_PROBLEM TO WORK ON:_ For the entries below, print exactly the lines between the line holding "and its ring" and the line holding "2. Column layout.", inclusive, and nothing else.

[Extracted records]
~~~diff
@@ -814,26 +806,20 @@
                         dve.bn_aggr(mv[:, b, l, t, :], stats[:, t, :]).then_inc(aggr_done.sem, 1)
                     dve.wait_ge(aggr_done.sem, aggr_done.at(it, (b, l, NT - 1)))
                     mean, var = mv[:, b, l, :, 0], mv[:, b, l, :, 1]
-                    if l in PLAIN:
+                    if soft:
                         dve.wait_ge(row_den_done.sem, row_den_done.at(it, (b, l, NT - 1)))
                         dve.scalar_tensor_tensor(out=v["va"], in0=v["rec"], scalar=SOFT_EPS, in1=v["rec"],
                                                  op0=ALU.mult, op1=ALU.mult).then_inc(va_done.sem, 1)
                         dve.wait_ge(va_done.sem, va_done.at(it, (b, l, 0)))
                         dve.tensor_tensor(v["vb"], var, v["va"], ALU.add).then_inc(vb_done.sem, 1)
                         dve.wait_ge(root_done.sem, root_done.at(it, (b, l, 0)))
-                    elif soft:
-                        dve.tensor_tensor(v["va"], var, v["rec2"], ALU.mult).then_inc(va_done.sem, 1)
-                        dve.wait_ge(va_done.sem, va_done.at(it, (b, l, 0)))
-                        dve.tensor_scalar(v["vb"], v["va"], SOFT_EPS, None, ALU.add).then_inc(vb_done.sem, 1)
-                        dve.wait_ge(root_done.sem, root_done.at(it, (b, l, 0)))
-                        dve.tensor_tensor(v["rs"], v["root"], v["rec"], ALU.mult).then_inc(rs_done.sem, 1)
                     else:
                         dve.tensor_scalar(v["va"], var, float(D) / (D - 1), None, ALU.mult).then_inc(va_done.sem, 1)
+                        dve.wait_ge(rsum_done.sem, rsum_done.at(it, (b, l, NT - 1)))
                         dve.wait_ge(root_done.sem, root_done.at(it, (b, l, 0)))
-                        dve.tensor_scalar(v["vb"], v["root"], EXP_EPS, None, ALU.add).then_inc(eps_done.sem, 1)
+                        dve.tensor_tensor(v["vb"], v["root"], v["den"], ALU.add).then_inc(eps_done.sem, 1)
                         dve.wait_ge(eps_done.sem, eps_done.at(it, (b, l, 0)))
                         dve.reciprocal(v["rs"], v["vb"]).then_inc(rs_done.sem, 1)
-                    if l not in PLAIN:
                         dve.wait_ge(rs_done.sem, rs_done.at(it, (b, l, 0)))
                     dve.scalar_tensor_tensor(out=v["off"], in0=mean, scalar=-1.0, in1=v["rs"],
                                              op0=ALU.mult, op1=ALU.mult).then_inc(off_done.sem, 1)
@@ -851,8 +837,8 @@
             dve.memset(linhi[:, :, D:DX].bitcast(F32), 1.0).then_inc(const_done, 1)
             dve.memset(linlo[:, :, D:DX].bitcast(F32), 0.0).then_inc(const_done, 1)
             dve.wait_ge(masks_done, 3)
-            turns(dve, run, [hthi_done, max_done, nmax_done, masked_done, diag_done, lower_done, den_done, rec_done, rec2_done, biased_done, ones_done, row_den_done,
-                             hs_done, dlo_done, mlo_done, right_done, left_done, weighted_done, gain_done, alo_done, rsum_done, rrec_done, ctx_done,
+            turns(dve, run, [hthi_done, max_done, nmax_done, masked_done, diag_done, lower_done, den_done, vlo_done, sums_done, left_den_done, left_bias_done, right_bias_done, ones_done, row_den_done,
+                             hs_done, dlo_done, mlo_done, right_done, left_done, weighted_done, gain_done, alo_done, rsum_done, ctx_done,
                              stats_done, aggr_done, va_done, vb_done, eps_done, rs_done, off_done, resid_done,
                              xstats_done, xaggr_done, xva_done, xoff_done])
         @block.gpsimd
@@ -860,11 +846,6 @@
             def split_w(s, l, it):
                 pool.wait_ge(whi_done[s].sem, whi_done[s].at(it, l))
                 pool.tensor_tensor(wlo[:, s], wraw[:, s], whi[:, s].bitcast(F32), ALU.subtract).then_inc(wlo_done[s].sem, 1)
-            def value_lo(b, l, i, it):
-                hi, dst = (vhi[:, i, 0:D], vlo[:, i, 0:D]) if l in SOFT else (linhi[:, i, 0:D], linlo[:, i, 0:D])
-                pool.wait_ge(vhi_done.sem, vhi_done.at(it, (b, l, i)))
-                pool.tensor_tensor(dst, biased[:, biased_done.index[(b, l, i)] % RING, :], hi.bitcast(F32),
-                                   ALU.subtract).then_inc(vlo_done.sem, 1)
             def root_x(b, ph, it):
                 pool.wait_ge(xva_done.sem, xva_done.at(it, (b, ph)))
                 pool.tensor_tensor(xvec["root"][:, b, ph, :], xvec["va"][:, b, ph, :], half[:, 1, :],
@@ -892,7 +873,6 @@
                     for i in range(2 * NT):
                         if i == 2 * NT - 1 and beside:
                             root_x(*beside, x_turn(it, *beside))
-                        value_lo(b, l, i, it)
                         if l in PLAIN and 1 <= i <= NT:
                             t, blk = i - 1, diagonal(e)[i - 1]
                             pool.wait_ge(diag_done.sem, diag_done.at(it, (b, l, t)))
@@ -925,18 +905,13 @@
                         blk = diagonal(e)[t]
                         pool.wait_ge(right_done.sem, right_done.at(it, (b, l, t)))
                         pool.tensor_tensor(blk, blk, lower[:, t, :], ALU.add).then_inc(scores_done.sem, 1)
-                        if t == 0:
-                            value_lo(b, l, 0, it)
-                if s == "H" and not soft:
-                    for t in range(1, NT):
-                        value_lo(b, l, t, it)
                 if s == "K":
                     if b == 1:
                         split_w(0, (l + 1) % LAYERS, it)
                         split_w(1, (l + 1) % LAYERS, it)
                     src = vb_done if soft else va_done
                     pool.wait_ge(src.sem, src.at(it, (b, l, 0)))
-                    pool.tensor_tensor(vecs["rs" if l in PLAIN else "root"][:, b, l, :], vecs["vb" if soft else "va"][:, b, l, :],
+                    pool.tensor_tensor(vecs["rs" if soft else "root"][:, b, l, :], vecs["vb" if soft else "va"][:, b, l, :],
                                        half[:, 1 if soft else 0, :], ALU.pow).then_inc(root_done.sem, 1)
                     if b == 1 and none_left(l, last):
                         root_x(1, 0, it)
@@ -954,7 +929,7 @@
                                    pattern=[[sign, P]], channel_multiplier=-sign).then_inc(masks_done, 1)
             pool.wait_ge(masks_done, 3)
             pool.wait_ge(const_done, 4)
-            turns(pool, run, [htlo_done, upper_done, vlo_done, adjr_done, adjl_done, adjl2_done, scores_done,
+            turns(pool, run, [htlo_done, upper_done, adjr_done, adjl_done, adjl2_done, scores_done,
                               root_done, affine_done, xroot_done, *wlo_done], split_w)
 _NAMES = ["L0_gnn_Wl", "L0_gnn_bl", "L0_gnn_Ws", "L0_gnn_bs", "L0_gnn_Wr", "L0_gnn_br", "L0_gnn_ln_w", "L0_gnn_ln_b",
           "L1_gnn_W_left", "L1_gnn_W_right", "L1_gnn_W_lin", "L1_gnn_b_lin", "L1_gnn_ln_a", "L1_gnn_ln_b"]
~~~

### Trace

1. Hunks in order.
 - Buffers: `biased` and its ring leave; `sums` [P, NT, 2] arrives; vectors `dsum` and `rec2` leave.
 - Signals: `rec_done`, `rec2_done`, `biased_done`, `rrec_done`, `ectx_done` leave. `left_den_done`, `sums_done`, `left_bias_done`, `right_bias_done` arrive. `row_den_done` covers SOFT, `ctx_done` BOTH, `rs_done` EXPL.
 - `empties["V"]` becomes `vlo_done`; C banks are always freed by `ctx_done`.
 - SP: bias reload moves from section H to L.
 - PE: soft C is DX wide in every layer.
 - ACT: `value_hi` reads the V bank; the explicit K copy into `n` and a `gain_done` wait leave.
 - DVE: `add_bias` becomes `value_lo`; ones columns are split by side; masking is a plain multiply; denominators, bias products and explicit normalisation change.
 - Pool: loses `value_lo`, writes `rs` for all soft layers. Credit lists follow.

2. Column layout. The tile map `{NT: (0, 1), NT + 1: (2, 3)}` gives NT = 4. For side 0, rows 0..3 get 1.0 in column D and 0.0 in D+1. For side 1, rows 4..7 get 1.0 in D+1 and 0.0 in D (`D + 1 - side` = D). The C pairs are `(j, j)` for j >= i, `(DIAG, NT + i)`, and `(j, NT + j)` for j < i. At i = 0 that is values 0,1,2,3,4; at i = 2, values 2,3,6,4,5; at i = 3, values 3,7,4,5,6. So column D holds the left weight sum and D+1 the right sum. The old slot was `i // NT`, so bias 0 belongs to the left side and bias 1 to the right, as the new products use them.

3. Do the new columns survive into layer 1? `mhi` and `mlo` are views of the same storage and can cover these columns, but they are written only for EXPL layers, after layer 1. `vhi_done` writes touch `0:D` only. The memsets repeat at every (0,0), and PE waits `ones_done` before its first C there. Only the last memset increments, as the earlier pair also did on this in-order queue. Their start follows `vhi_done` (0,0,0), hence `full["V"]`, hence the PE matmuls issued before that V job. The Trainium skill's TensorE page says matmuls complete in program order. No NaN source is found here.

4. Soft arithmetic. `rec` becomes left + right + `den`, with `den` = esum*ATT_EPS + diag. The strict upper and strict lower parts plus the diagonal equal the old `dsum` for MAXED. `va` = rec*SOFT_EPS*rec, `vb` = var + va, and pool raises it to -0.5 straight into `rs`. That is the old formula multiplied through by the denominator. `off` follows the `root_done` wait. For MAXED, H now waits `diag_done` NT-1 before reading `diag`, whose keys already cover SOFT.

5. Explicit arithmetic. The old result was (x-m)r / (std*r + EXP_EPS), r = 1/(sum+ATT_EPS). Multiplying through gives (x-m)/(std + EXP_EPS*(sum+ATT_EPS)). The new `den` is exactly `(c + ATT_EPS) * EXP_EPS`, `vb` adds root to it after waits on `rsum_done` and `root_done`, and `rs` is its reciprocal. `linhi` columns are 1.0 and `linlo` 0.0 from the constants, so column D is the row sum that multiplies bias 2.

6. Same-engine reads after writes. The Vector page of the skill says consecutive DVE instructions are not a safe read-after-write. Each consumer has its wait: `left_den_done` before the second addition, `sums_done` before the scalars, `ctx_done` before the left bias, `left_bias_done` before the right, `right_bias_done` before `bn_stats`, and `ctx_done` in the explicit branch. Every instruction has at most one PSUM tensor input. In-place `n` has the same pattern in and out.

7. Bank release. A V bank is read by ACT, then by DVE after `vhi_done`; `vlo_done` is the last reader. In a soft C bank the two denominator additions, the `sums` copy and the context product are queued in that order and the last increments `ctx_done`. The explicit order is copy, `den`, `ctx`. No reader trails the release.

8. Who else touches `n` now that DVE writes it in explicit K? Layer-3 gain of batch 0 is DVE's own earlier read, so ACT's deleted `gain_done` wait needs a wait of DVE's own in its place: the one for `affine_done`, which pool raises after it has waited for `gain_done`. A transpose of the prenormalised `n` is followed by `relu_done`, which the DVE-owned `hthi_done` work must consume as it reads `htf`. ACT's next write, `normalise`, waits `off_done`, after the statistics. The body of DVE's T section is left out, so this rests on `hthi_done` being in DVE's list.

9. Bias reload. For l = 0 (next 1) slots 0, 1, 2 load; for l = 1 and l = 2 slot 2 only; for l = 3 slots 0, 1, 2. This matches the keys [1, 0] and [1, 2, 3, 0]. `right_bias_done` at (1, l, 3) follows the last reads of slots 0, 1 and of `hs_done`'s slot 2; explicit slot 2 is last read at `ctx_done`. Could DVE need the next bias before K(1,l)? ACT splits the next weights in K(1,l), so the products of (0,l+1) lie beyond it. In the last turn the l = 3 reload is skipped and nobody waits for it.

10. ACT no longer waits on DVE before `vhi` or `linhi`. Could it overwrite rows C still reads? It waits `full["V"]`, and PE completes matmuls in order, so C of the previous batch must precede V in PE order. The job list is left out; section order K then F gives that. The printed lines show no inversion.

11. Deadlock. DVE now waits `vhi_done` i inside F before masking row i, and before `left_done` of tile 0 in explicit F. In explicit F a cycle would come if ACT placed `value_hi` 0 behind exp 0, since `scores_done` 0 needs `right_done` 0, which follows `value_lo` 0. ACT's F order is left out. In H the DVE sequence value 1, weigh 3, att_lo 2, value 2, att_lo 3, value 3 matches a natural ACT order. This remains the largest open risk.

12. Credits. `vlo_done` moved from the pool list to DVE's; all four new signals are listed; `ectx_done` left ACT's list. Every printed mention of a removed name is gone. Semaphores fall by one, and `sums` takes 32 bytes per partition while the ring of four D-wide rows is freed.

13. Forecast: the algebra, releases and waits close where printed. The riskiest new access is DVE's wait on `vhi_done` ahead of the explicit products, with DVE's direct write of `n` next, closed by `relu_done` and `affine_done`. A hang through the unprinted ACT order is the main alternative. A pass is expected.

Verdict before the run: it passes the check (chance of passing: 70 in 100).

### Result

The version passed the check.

_ANSWER BELOW:_
 - Buffers: `biased` and its ring leave; `sums` [P, NT, 2] arrives; vectors `dsum` and `rec2` leave.
 - Signals: `rec_done`, `rec2_done`, `biased_done`, `rrec_done`, `ectx_done` leave. `left_den_done`, `sums_done`, `left_bias_done`, `right_bias_done` arrive. `row_den_done` covers SOFT, `ctx_done` BOTH, `rs_done` EXPL.
 - `empties["V"]` becomes `vlo_done`; C banks are always freed by `ctx_done`.
 - SP: bias reload moves from section H to L.
 - PE: soft C is DX wide in every layer.
 - ACT: `value_hi` reads the V bank; the explicit K copy into `n` and a `gain_done` wait leave.
 - DVE: `add_bias` becomes `value_lo`; ones columns are split by side; masking is a plain multiply; denominators, bias products and explicit normalisation change.
 - Pool: loses `value_lo`, writes `rs` for all soft layers. Credit lists follow.

2. Column layout. The tile map `{NT: (0, 1), NT + 1: (2, 3)}` gives NT = 4. For side 0, rows 0..3 get 1.0 in column D and 0.0 in D+1. For side 1, rows 4..7 get 1.0 in D+1 and 0.0 in D (`D + 1 - side` = D). The C pairs are `(j, j)` for j >= i, `(DIAG, NT + i)`, and `(j, NT + j)` for j < i. At i = 0 that is values 0,1,2,3,4; at i = 2, values 2,3,6,4,5; at i = 3, values 3,7,4,5,6. So column D holds the left weight sum and D+1 the right sum. The old slot was `i // NT`, so bias 0 belongs to the left side and bias 1 to the right, as the new products use them.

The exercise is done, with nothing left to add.